Can everyone be saved?
A king has captured 100 thieves who were attempting to steal his crown jewels. However, he also admires their ability to almost pass through security. He decides to challenge them.
He lines up the thieves into a straight line and puts either a red or blue hat on them. The thieves can only see the colours of the hats in front of them. (e.g. Thief 1 can see everyone else's hats, Thief 2 can see everyone hats except for himself and Prisoner 1, etc.). Once lined up, they must not communicate amongst themselves. Nor may they attempt to look behind them or remove their own hat.

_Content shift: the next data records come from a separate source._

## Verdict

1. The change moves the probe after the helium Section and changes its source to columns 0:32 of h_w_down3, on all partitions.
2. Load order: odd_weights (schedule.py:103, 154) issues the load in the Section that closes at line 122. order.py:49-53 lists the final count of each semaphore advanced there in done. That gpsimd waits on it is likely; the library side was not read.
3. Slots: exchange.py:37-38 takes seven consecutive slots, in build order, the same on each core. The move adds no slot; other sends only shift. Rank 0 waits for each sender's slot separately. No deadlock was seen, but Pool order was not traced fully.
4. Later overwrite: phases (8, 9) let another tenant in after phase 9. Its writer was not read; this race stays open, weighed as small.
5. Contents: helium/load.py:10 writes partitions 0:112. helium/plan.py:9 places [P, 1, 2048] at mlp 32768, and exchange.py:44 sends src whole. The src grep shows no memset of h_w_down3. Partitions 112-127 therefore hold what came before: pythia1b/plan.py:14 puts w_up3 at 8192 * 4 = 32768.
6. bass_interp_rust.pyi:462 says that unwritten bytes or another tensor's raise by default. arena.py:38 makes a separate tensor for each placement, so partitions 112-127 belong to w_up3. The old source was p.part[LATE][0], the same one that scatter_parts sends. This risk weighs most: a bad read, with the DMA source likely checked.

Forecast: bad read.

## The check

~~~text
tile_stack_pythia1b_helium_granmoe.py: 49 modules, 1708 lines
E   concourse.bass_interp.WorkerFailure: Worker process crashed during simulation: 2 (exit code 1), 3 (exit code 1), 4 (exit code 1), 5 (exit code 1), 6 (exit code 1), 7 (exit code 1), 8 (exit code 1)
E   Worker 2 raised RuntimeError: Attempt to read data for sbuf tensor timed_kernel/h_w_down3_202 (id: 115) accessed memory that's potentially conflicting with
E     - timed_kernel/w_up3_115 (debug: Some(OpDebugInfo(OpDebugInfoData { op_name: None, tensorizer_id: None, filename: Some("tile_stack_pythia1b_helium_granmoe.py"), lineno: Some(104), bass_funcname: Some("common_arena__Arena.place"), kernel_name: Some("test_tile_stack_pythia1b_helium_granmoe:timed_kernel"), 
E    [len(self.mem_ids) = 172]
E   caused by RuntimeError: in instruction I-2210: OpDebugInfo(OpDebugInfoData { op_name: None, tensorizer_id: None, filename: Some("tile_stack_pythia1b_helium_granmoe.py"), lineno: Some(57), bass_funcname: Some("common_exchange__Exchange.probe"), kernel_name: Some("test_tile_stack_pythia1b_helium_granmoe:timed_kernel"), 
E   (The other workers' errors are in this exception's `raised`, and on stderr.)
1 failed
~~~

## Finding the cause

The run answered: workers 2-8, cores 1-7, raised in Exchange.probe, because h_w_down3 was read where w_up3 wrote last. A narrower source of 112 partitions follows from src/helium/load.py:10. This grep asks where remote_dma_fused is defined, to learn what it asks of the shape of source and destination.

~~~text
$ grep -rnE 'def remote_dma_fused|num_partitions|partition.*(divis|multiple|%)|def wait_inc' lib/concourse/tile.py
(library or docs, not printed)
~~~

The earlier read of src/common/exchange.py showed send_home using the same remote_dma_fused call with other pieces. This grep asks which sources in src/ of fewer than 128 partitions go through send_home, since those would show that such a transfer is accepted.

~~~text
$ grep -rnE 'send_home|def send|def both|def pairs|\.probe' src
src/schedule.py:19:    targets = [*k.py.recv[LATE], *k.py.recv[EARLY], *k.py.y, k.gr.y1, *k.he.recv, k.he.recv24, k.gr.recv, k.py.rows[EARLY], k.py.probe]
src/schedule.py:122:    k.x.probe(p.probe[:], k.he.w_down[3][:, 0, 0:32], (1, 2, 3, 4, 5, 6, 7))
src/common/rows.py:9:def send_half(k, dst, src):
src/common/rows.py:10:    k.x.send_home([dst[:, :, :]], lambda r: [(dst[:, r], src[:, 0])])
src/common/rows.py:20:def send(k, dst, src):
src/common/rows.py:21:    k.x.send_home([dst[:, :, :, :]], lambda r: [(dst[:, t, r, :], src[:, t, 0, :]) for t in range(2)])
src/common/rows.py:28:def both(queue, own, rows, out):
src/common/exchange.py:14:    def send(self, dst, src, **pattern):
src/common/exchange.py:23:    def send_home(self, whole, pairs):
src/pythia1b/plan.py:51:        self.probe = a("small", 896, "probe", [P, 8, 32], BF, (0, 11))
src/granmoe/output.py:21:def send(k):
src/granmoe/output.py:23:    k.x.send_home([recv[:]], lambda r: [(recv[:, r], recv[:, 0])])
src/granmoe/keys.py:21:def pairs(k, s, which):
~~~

The thieves will be able to hear the answers from all those behind them.
The king starts with the first thief (who is at the back of the line) and asks, "What color is your hat?". The thief is only allowed to answer 'red' or 'blue,' nothing more. If the answer is incorrect then the thief will be silently killed. If the answer is correct then the thief may live but must remain absolutely silent.
The king then moves on to the next thief and repeats the question.
The king makes it clear that if anyone breaks the rules then all the thieves will die, then allows the thieves to consult before lining them up. The king listens in while the thieves consult each other to make sure they don't devise a plan to cheat. To communicate anything more than their guess of red or blue by coughing or shuffling would be breaking the rules.
What is the maximum number of thieves that can be guaranteed to be saved?